The first organic insulating layer 117 may include photosensitive polyimide or a siloxane organic material. For example, the first organic insulating layer 117 may include, as photosensitive polyimide, or general purpose polymer such as polyimide, polystyrene (PS), polycarbonate (PC), benzocyclobutene (BCB), hexamethyldisiloxane (HMDSO), or polymethylmethacrylate (PMMA), polymer derivatives having a phenolic group, acrylic polymer, imide-based polymer, arylether-based polymer, amide-based polymer, fluorine-based polymer, p-xylene-based polymer, vinyl alcohol-based polymer, and the like. Alternatively, the first organic insulating layer 117 may include, as a siloxane organic material, HMDSO, octamethyltrisiloxane, decamethyltetrasiloxane, dodecamethylpentasiloxane, and polydimethylsiloxanes.
The second organic insulating layer 118 may be arranged on the first organic insulating layer 117. The second organic insulating layer 118 may have a flat upper surface so that the pixel electrodes 121 and 121′ arranged thereabove are flat. The second organic insulating layer 118 may include a siloxane organic material having high light transmittance and planarization. The siloxane organic material may include HMDSO, octamethyltrisiloxane, decamethyltetrasiloxane, dodecamethylpentasiloxane, and polydimethylsiloxanes.
Alternatively, the second organic insulating layer 118 may include general purpose polymer such as photosensitive polyimide, polyimide, BCB, HMDSO, PMMA, or PS, polymer derivatives having a phenolic group, acrylic polymer, imide-based polymer, arylether-based polymer, amide-based polymer, fluorine-based polymer, p-xylene-based polymer, vinyl alcohol-based polymer, and the like.
A contact metal CM and/or various wirings, and the like may be arranged between the first organic insulating layer 117 and the second organic insulating layer 118, thereby enabling relatively high integration. The contact metal CM and other wirings may include, for example, a metal material including Mo, Al, Cu, Ti, and the like, and may be formed in a multilayer or single layer including the above material.
The display element layer LEL may be arranged on the second organic insulating layer 118. The display element layer LEL may include the first display element LE1, the second display element LE2, and a pixel defining layer 119.
The first display element LE1 and the second display element LE2 may each include an organic light-emitting diode OLED. The organic light-emitting diode OLED may include a stack structure of the pixel electrodes 121 and 121′, light-emitting layers 122b and 122b′, and a counter electrode 123.
The pixel electrodes 121 and 121′ may include a conductive oxide such as ITO, IZO, ZnO, In2O3, IGO, IZGO, or AZO. The pixel electrodes 121 and 121′ may include a reflective film including Ag, Mg, Al, Pt, Pd, Au, Ni, Nd, Ir, Cr, or compounds thereof. For example, the pixel electrodes 121 and 121′ may have a structure in which films including ITO, IZO, ZnO, or In2O3 above/below the above-described reflective film. In this case, the pixel electrodes 121 and 121′ may have a stack structure of ITO/Ag/ITO.
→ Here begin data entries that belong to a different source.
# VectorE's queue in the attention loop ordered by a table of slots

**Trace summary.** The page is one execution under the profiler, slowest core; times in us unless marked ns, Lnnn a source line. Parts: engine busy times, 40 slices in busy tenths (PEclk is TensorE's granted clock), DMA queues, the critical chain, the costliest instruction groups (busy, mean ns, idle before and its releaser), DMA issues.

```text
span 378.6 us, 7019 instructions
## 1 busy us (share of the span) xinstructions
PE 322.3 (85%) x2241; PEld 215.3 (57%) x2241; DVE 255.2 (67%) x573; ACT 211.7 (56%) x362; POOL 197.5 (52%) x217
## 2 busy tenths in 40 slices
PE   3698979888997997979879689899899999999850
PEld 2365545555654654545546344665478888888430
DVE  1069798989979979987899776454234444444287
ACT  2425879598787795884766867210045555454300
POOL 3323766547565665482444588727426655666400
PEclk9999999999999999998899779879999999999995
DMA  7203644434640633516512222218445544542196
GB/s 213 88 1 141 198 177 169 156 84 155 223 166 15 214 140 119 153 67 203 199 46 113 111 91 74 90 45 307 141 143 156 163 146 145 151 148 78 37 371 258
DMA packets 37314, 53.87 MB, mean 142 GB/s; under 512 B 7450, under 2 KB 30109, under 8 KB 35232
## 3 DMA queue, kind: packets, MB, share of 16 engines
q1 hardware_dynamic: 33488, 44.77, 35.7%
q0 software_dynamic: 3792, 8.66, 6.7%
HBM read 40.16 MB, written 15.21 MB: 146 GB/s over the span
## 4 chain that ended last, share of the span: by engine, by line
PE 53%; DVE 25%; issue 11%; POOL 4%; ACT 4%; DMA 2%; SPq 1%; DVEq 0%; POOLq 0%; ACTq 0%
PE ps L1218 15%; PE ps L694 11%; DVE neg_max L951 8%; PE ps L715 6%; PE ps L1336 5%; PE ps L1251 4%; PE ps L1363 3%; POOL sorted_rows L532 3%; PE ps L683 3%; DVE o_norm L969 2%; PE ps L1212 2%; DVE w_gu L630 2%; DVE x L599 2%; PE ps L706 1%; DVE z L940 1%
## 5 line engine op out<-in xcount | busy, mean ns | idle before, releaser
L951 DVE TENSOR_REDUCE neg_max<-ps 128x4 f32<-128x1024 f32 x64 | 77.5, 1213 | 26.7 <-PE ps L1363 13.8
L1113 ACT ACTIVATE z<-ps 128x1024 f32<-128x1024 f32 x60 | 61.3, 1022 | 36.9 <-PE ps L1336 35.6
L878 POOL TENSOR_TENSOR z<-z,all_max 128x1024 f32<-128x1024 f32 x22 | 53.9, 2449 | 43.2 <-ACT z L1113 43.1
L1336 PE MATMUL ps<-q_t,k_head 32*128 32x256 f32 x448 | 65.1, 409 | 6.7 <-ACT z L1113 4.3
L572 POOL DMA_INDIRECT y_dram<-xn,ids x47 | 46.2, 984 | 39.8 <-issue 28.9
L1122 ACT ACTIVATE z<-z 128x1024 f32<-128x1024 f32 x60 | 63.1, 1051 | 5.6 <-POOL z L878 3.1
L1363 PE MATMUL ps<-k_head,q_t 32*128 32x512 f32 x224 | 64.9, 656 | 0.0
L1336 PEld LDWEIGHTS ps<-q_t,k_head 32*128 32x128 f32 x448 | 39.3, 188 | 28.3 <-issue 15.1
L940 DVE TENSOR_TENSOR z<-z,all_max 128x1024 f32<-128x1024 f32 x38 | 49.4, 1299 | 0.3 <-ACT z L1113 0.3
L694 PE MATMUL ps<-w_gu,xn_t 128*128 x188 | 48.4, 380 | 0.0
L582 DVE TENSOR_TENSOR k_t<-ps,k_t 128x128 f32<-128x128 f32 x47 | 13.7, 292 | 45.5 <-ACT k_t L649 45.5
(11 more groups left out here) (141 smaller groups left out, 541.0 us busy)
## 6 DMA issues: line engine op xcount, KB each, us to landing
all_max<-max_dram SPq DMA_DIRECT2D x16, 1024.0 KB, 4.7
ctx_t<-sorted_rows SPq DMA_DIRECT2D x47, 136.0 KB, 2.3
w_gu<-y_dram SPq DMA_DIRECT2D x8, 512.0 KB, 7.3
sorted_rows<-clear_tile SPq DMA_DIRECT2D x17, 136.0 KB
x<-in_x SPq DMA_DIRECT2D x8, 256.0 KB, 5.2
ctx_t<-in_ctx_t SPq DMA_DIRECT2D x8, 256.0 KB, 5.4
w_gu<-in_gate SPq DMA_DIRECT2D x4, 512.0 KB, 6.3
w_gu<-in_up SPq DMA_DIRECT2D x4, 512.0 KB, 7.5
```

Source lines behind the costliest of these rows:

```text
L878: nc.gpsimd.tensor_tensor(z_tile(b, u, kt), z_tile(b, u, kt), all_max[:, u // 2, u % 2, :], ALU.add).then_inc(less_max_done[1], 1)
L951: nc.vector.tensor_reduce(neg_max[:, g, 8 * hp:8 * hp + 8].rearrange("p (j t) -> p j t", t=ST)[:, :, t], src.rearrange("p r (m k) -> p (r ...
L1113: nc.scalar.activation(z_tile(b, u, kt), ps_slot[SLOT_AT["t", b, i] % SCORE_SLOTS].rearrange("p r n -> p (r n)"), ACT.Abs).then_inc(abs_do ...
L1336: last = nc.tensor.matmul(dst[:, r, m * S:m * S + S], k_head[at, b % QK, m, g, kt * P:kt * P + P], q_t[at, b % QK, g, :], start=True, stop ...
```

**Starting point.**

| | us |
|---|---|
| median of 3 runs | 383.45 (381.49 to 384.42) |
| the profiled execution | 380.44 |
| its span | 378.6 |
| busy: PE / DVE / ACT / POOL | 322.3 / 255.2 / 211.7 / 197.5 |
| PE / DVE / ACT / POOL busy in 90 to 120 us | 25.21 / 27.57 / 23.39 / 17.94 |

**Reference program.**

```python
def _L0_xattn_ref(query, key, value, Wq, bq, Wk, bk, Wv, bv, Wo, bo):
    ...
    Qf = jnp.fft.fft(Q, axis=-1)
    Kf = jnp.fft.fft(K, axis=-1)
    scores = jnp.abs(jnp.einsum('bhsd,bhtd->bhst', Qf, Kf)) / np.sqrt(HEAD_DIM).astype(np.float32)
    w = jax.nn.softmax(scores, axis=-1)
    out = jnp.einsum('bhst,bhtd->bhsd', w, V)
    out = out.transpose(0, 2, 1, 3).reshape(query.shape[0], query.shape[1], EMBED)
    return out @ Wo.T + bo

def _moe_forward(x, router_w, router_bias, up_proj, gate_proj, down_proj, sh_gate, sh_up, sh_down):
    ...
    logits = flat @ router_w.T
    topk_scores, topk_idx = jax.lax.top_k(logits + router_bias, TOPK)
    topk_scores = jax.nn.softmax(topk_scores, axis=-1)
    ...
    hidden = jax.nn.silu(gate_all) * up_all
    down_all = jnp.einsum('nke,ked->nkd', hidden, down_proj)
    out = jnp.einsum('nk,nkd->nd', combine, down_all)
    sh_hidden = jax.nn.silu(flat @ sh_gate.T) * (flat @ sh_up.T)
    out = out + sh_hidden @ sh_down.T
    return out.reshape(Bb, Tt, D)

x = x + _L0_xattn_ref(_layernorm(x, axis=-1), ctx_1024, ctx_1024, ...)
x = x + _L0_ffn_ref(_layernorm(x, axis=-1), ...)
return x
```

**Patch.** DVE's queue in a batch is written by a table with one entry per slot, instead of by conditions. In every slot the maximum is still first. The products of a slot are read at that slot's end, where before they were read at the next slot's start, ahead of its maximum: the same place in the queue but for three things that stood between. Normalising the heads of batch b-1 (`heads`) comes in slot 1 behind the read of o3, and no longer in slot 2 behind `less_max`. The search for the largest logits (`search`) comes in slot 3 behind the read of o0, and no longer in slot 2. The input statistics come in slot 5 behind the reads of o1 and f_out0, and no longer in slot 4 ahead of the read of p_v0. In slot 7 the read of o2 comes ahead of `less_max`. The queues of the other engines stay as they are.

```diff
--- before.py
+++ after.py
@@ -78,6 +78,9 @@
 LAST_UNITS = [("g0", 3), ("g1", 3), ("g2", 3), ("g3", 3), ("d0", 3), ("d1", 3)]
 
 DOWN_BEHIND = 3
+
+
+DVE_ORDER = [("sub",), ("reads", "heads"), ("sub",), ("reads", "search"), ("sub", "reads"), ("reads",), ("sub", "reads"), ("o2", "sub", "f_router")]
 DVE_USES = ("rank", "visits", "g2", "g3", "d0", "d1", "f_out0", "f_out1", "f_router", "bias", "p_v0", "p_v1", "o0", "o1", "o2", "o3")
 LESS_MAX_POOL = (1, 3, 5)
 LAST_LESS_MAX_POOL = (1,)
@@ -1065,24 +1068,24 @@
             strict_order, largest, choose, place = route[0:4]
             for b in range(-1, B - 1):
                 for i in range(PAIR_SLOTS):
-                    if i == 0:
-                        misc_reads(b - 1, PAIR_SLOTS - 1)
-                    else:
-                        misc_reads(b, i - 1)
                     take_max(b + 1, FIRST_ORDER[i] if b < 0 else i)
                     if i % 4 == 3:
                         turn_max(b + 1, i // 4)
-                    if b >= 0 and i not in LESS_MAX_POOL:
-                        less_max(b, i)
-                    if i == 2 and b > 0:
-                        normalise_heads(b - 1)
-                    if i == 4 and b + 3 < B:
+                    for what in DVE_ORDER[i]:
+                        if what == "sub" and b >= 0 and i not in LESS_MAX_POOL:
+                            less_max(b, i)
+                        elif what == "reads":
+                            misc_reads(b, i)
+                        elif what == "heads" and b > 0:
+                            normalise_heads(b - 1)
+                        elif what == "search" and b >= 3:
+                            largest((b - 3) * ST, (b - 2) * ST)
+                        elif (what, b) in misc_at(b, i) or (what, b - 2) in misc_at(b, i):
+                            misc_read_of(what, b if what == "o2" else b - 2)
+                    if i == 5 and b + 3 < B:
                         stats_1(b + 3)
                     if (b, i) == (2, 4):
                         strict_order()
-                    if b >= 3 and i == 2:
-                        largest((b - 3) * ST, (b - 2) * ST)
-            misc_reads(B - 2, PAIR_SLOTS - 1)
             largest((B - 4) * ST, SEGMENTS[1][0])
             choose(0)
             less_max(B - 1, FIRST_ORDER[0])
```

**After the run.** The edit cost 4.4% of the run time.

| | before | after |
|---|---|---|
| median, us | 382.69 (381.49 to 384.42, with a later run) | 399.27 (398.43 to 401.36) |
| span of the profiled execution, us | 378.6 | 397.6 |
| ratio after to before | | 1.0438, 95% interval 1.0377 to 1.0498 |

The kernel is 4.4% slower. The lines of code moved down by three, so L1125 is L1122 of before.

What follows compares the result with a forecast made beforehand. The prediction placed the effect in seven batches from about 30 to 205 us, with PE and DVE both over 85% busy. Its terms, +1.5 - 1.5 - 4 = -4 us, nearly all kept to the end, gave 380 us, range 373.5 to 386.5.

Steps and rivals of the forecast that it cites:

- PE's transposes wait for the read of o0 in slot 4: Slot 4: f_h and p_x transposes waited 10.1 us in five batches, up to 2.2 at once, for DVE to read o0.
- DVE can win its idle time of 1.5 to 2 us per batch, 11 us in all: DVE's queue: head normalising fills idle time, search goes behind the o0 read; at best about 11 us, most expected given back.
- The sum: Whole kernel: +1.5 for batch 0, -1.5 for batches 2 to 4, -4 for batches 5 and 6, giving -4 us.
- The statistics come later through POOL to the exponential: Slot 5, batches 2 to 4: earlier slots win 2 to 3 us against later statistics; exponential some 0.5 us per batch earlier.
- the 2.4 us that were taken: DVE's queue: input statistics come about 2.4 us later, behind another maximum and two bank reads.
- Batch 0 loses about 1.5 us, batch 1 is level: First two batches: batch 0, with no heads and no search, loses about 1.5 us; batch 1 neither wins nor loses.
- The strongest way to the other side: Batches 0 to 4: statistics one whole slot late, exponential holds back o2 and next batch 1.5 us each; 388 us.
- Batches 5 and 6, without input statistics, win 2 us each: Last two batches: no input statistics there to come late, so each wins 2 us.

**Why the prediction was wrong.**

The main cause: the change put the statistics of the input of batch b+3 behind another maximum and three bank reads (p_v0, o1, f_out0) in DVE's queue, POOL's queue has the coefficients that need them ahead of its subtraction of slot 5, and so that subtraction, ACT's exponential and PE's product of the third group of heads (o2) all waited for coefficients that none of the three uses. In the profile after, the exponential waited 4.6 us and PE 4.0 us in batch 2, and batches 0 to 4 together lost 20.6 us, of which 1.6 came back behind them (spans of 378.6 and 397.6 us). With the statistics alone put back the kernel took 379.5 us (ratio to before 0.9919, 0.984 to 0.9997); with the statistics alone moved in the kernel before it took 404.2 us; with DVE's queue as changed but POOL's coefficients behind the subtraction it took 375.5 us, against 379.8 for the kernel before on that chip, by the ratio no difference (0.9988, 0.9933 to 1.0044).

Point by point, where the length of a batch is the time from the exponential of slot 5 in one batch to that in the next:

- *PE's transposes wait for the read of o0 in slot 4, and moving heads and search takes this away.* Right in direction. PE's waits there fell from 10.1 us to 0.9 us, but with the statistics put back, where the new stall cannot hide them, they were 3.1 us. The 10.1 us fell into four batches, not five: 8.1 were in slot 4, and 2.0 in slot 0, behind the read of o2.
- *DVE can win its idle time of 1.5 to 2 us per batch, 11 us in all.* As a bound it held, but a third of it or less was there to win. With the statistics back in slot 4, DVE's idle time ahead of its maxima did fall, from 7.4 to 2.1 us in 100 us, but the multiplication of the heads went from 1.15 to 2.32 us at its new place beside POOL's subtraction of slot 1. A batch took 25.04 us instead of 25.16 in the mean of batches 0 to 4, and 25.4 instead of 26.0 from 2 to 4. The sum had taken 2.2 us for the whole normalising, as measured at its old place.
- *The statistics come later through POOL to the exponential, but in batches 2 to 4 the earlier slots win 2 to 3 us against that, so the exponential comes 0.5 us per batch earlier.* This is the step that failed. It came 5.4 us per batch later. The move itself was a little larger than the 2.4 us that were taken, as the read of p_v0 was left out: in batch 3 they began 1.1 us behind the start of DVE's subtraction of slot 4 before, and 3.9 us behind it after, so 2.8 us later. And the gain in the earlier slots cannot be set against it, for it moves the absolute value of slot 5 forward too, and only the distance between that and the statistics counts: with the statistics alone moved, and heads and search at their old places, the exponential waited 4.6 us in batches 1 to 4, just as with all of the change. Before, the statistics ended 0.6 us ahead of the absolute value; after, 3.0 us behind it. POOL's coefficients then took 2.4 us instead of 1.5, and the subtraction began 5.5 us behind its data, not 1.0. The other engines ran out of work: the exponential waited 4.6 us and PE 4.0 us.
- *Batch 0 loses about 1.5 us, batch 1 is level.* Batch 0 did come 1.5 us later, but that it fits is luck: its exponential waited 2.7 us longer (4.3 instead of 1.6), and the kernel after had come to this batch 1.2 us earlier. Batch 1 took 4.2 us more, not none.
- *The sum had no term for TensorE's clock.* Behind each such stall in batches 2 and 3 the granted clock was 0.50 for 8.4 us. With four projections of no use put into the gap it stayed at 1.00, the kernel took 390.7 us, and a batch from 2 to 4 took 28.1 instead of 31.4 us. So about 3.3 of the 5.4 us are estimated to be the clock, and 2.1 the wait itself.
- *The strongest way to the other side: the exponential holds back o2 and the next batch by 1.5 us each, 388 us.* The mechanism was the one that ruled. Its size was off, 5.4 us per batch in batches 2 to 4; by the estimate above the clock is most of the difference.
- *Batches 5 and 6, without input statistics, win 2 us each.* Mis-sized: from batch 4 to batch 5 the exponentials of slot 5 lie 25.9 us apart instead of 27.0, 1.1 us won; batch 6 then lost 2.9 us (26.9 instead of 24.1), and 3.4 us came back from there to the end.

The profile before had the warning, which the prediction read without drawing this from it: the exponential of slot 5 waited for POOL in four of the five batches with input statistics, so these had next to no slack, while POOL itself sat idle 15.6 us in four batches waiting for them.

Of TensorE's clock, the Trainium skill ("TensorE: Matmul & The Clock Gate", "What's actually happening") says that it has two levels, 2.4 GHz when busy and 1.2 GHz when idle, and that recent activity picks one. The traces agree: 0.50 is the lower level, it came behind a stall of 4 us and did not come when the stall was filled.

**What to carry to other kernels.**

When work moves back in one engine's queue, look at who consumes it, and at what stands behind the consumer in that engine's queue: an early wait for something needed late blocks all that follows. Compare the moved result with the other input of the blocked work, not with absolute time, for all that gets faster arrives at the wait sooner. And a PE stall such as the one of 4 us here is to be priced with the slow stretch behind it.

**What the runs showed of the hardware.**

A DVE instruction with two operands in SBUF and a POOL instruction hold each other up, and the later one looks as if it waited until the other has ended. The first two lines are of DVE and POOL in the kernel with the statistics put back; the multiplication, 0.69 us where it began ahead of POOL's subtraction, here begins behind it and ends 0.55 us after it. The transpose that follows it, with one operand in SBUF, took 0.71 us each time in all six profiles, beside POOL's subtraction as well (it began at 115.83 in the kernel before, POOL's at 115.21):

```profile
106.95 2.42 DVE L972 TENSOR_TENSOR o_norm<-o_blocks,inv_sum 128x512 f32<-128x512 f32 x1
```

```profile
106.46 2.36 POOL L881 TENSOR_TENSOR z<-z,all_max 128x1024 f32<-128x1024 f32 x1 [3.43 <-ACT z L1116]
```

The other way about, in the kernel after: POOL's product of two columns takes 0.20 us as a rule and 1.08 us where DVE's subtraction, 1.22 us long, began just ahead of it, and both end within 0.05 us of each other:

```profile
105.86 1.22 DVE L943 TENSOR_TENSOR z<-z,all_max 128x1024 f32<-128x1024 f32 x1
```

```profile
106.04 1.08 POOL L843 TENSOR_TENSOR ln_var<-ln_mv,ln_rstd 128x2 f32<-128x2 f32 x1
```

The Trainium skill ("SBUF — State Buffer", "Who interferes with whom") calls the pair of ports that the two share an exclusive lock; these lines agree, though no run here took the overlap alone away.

The pixel defining layer 119 may be arranged on the second organic insulating layer 118, and may cover the edges of the pixel electrodes 121 and 121′. The pixel defining layer 119 may have an opening OP that exposes the center portions of the pixel electrodes 121 and 121′. For example, the pixel defining layer 119 may include a first opening OP1 that exposes the center portion of the pixel electrode 121 of the first display element LE1 and a second opening OP2 that exposes the center portion of the pixel electrode 121′ of the second display element LE2. An emission area, that is, a pixel, of the organic light-emitting diode OLED may be defined by the opening OP. In other words, the size and shape of the first pixel PX1 may be defined by the first opening OP1, and the size and shape of the second pixel PX2 may be defined by the second opening OP2.
The pixel defining layer 119 may increase a distance between the edges of the pixel electrodes 121 and 121′ and the counter electrode 123 above the pixel electrodes 121 and 121′, thereby preventing or reducing instances of generation of an arc and the like between the edges of the pixel electrodes 121 and 121′. The pixel defining layer 119 may include an organic insulating material such as polyimide, polyamide, acryl resin, BCB, HMDSO, phenol resin, and the like, by a method such as spin coating and the like.
The light-emitting layers 122b and 122b′ formed corresponding to the pixel electrodes 121 and 121′ may be arranged in the opening OP of the pixel defining layer 119. The light-emitting layers 122 and 122b′ may include a polymer material or a low molecular weight material and may emit red, green, blue, or white light.
An organic functional layer 122e may be arranged above and/or below the light-emitting layers 122 and 122b′. The organic functional layer 122e may include a first functional layer 122a and/or a second functional layer 122c. The first functional layer 122a or the second functional layer 122c may be omitted.
The first functional layer 122a may be arranged below the light-emitting layers 122 and 122b′. The first functional layer 122a may be a single layer or multilayer including organic material. The first functional layer 122a may be a hole transport layer (HTL) that has a single layer structure. Alternatively, the first functional layer 122a may include a hole injection layer (HIL) and a hole transport layer (HTL). The first functional layer 122a may integrally formed to correspond to the first display elements LE1 and the second display elements LE2 respectively provided in the first display area DA1 and the second display area DA2.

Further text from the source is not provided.